Pero no un suicidio con pathos, pues sería otra cara de la gesta patria; con un deje de ironía, ese fin hedónico en el sanatorio hace burla del martirologio revolucionario. Morir, de acuerdo, pero de muerte lenta.
El gesto de los frikis radicalizaba la sospecha que corroía la sociedad cubana en aquel entonces. ¿Sacrificarse para qué? ¿Para quién? Y a la vez ponía en tela de juicio los cimientos del sistema: a la educación que debía forjar hombres nuevos, erradicando al lumpemproletariado y demás elementos antisociales y afeminados: dejaba en evidencia que la maquinaria giraba en el vacío. La suerte de aquellos jóvenes resultó ser el negativo de un adoctrinamiento hueco, de una lógica del trabajo sin sentido, de un militarismo asfixiante, de unos derechos pervertidos en prebendas. Y con su destino caricaturizaron al individuo ideado por el Estado revolucionario, al que accede a los derechos sociales a cambio de la sumisión, del desvalimiento propio. El grandísimo acierto del funesto performance fue encararle al régimen el paternalismo represivo que lo define: Aquí me tienes como me querías: desvalido. Ahora asume.
Los frikis pertenecían a las primeras generaciones educadas con los preceptos de la Revolución. No es un azar que dieran por muertas sus promesas.
Al no esperar nada, hicieron de la muerte una vida.
NO FUTURE, Los Cocos.
Notas:
[1] https://elpais.com/internacional/2017/06/03/america/1496445483_702089.html
[2] Entrevista con el Dr.
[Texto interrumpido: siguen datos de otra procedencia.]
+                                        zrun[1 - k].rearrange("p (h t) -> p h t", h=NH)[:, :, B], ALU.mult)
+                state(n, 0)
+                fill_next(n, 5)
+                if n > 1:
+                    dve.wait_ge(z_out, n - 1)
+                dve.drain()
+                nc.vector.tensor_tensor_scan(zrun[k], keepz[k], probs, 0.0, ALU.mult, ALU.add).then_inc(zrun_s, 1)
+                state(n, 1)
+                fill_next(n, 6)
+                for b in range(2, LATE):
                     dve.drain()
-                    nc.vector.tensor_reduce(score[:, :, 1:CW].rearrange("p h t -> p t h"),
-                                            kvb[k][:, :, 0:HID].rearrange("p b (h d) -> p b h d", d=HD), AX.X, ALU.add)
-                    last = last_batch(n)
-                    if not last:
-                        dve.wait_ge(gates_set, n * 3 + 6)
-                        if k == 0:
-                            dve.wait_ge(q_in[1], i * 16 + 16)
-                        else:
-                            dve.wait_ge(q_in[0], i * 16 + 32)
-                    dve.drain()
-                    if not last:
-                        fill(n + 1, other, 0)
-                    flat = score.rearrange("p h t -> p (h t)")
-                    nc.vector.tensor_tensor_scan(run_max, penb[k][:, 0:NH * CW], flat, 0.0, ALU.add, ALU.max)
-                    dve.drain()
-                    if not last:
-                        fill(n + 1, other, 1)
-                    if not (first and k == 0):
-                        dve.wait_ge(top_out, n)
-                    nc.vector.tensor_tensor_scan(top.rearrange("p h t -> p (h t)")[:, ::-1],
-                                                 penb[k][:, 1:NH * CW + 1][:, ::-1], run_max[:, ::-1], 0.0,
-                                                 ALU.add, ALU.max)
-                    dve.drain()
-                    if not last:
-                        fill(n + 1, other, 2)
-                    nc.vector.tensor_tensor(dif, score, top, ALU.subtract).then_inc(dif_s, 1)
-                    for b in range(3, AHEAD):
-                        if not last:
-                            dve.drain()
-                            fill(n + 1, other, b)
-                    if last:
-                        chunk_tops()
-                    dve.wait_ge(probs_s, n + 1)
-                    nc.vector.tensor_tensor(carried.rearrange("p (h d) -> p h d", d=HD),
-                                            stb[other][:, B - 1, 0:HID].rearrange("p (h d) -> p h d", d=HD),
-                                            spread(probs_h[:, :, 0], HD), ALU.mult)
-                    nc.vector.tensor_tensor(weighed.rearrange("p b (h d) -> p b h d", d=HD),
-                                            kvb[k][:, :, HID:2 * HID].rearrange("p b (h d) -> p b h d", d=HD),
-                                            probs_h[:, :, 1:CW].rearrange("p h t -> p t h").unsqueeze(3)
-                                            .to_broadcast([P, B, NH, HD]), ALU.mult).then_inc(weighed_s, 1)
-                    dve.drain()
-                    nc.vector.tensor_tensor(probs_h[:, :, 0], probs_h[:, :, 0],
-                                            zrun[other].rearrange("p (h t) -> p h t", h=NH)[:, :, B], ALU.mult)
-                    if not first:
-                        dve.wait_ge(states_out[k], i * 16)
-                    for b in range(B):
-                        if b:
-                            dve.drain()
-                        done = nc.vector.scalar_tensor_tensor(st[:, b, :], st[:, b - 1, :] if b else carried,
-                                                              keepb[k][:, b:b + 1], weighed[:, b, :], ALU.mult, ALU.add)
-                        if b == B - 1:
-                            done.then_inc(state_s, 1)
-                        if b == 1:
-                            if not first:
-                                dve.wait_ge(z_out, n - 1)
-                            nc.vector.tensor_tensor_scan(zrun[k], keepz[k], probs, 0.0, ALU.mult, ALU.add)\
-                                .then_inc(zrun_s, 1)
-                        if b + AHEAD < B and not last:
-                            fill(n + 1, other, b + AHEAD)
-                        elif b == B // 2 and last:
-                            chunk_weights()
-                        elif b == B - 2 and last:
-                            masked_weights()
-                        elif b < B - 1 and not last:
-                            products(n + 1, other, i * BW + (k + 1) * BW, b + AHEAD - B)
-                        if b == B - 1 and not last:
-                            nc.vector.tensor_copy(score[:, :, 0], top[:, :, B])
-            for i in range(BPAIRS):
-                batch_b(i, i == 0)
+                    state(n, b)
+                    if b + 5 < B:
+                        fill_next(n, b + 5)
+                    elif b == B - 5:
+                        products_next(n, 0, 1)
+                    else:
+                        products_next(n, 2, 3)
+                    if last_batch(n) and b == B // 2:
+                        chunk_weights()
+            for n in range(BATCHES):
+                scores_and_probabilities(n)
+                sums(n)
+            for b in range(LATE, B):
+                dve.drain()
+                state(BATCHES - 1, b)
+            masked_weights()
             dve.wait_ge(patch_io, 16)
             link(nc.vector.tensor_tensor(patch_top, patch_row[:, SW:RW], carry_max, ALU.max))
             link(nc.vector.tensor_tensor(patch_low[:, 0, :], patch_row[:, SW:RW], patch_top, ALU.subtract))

Jorge Pérez Ávila, ex-director del sanatorio Los Cocos en https://progresosemanal.us/20171126/sanatorios-vih-cuba-prisiones-herramienta-salud-publica/
[3] Ibid.
[4] Miguel Ángel Fraga, En un rincón cerca del cielo, Valencia, Aduana Vieja, 2008.
[5] Una película de Pavel Giroud lleva a la ficción una relación de este tipo.
[6] Rafael E. Saumell, Finca Los Cocos. El primer sanatorio para enfermos de SIDA en Cuba, en www.otrolunes.com
[7] Rafael Rojas, Historia mínima de la Revolución cubana, op. cit., p.174.
[8] Ibid., p.157.
[9] Abel Sierra Madero, ‘“El trabajo os hará hombres”. Masculinización nacional, trabajo forzado y control social en Cuba durante los años sesenta’, Cuban Studies, Volume 44, University of Pittsburgh Press, 2016, pp. 314.
[10] Ibid., p.329.
[11] Ibid., p.314.
[12] Ministerio de Educación de Cuba, ¡A leer!, La Habana, Editorial Pueblo y Educación, 1988.
[13] El periodo de la escuela al campo se redujo en los años 90 a 30 días, luego a 15 días a principios de siglo, hasta su desaparición hace más de una década.
[14] García González, E., “El fortalecimiento de la educación patriótica desde el programa de Instrucción Militar Elemental de Preparación para la Defensa”, EduSol (en línea), 2010, 10(33):9-27, https://www.redalyc.org/articulo.oa?id=475748672002.
[15] Esta conjunción regía con mayor acritud las Escuelas Militares Camilo Cienfuegos (EMCC –a las que se conocía comúnmente como Camilitos–). Éstas fueron creadas en 1966 y se repartirían posteriormente por todo el territorio nacional. En un principio aseguraban la enseñanza primaria y secundaria, pero a mediados de los setenta fueron rediseñadas para acoger exclusivamente al estudiantado pre-universitario (de 15 a 18 años).
[16] Otra versión de la tríada adoctrinamiento-militarización-producción cobra cuerpo en la creación (en 1973) del Ejército Juvenil del Trabajo (EJT) para suplir la necesidad de mano de obra en la agricultura. A lo largo de cincuenta años, decenas de miles de reclutas han cumplido su servicio asignados a labores en la agricultura, la industria, la construcción, etcétera, representando una mano de obra casi gratuita para el Estado. Pese a que la preparación militar se limite a la “previa”, las primeras semanas del alistamiento se les considera militares en activo hasta el final del periodo de servicio y, por tanto, circunscritos por el mismo tipo de reglamentación –a la deserción se la castigaba con semejante severidad–.